Monday, October 7, 2013

Culture

Culture is “...all that human beings learn to do, to use, to produce, to know, and to believe as they grow to maturity and live out their lives in the social groups to which they belong.” The culture of any group is passed on from one generation to the next through ongoing, lifelong processes of socialization or enculturation. Social members may even be resocialized in their lifetime if they do not “conform” to the values, mores, norms etc. of their group.

Ethnocentrism vs. Xenocentrism
Ethnocentrism the tendency for each society to place its own culture patterns at the center of things while Xenocentrism is a culturally based tendency to value other cultures more highly than one’s own.
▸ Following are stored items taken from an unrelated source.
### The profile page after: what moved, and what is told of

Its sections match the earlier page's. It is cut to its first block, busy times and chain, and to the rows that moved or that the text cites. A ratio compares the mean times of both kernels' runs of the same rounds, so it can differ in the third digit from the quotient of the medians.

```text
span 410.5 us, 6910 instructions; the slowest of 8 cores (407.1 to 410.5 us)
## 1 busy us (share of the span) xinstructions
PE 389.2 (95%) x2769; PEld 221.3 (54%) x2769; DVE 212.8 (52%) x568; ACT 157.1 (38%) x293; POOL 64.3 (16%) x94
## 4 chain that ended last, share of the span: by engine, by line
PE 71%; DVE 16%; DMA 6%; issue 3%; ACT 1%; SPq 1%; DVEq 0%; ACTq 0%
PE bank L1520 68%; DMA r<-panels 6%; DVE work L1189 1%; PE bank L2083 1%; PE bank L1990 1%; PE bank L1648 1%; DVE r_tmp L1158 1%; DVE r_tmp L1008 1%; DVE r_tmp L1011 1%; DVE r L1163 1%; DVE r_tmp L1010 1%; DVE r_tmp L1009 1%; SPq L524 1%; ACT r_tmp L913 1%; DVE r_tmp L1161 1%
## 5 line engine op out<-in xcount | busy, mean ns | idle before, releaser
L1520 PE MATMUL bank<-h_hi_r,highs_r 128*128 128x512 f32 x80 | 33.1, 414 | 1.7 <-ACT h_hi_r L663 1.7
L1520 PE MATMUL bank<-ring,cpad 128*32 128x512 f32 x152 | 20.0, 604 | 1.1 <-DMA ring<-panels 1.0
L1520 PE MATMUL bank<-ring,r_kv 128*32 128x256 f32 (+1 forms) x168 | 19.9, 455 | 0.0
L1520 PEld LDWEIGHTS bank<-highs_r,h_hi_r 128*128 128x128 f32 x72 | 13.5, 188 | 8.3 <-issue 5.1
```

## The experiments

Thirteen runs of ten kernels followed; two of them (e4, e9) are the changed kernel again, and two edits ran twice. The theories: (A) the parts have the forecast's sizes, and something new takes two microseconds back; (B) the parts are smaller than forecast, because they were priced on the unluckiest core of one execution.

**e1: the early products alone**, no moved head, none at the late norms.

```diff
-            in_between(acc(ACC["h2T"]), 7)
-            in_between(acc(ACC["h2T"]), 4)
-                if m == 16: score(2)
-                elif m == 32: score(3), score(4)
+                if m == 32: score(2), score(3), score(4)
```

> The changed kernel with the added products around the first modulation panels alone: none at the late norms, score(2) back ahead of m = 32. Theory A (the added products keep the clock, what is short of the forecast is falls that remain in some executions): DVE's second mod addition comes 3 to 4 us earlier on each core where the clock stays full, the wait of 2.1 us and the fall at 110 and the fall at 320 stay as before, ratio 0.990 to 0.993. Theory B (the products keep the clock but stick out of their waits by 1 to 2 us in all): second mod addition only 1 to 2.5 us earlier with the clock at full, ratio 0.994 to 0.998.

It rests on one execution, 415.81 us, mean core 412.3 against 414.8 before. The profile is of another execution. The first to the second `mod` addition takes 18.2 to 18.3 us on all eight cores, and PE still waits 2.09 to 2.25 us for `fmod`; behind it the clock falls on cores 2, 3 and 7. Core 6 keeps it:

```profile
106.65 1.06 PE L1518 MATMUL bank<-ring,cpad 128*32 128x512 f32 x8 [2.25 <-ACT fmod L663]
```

Material Culture vs. Non-Material Culture 
Material culture consists of all things humans make and use while non-material culture consists of non-tangible human creations, including knowledge beliefs, values and rules for behavior.

Characteristics of Culture
  • Learned
  • A group product/ social/shared
  • Transmitted from one generation to generation
  • Adaptive/dynamic
  • Varies
  • Symbolic

Culture is made up of values, norms, mores, folkways, laws and tabooValues determine for us what is desirable in our life. If we learn other people’s values we learn about other people. Values underlie our preferences, our choices, indicate what we deem as worthwhile in our society. These are “general” rules for behavior and perceptions we hold in a society. 

Norms develop out of our values which comprise the expectations, rules of particular behaviors which come out of our everyday life. Norms are particular ways that we act, and prescribed behavior and rules governing our everyday life. With norms come sanctions, rewards, punishments - you receive approval or disapproval for upholding or violating norms. Desirable behavior is attached to an actual expectation with social consequences. Positive and negative sanctions, rewards, or punishments that occur are social consequences if we adhere or violate a norm. In parallel with cultural values, norms regulate the appearance of a behavior and define and maintain boundaries. Norms are standards of expected behavior yet, these are also relative across time, societies and situations.

Folkways are norms that are not strictly enforced, we expect people to comply, but if they don’t we don’t make a big deal about it.  Examples of these are customs, habits and commonly accepted practices which usually involve unimportant matters: table manners, accepting your place in line rather than cutting ahead, wearing appropriate clothing. Folkways have few restrictions, and mild sanctions. 

Mores (means “manners” in French) are norms that are essential close to legalistic aspect of our societal life. It is comprised of attitudes from the past which are habituated and passed on to generations that is why very little deviation is allowed. These includes our duties and obligations that are common to cultural morality. In this sense, mores become the fundamental ideas about what is right/wrong, virtuous and sinful. They involve moral vision based on social cohesion, continuity, and community in human life. Due to this, mores eventually become laws - part of social life and unchanging. There is strict enforcement and insistence on conformity which we learn through socialization via our institutions in society.

Laws are norms which come from mores. Laws have strict and formal sanctions, punishments i.e. to violate a law is to violate society itself. Laws are codified and enforced by those in the authority. Formal legal codes are necessary to manage relationships in interdependent, self interested, contractual societies. As an example, criminal law has to do with formal, clear definitions, specialization, and enforcement. It prohibits behaviors such as murder, fraud, desecrating sacred objects or places while civil law has to do with social relations, disputes, compensation, loss through negligence. All societies have some form of law the prohibit certain behaviors.

On the other hand, a taboo is a norm so strongly ingrained that to violate it creates disgust, revulsion, horror. Examples of such is cannibalism, being incest, necrophilic or pedophilic. 

Most societies have similar laws and mores, but the rule of sociology is:
“One culture’s mores are another group’s folkways, and another group’s laws!”
(cultural and ethical relativism)

Components of Culture
Language - reflects cultural reality and what a culture considers important, shapes our view of reality (Sapir-Whorf Hypothesis)
Symbols - anything that represents something other than itself, meanings are arbitrary and not inherent to the symbol which are then shared by a substantial number of people in a given culture

Cause of Culture Change
Invention- development of something that is totally new
Innovation- an improvement of something that have existed
Diffusion- spreading of inventions and innovations in other culture

Cultural Lag - a condition when some parts of culture change, and other parts do not.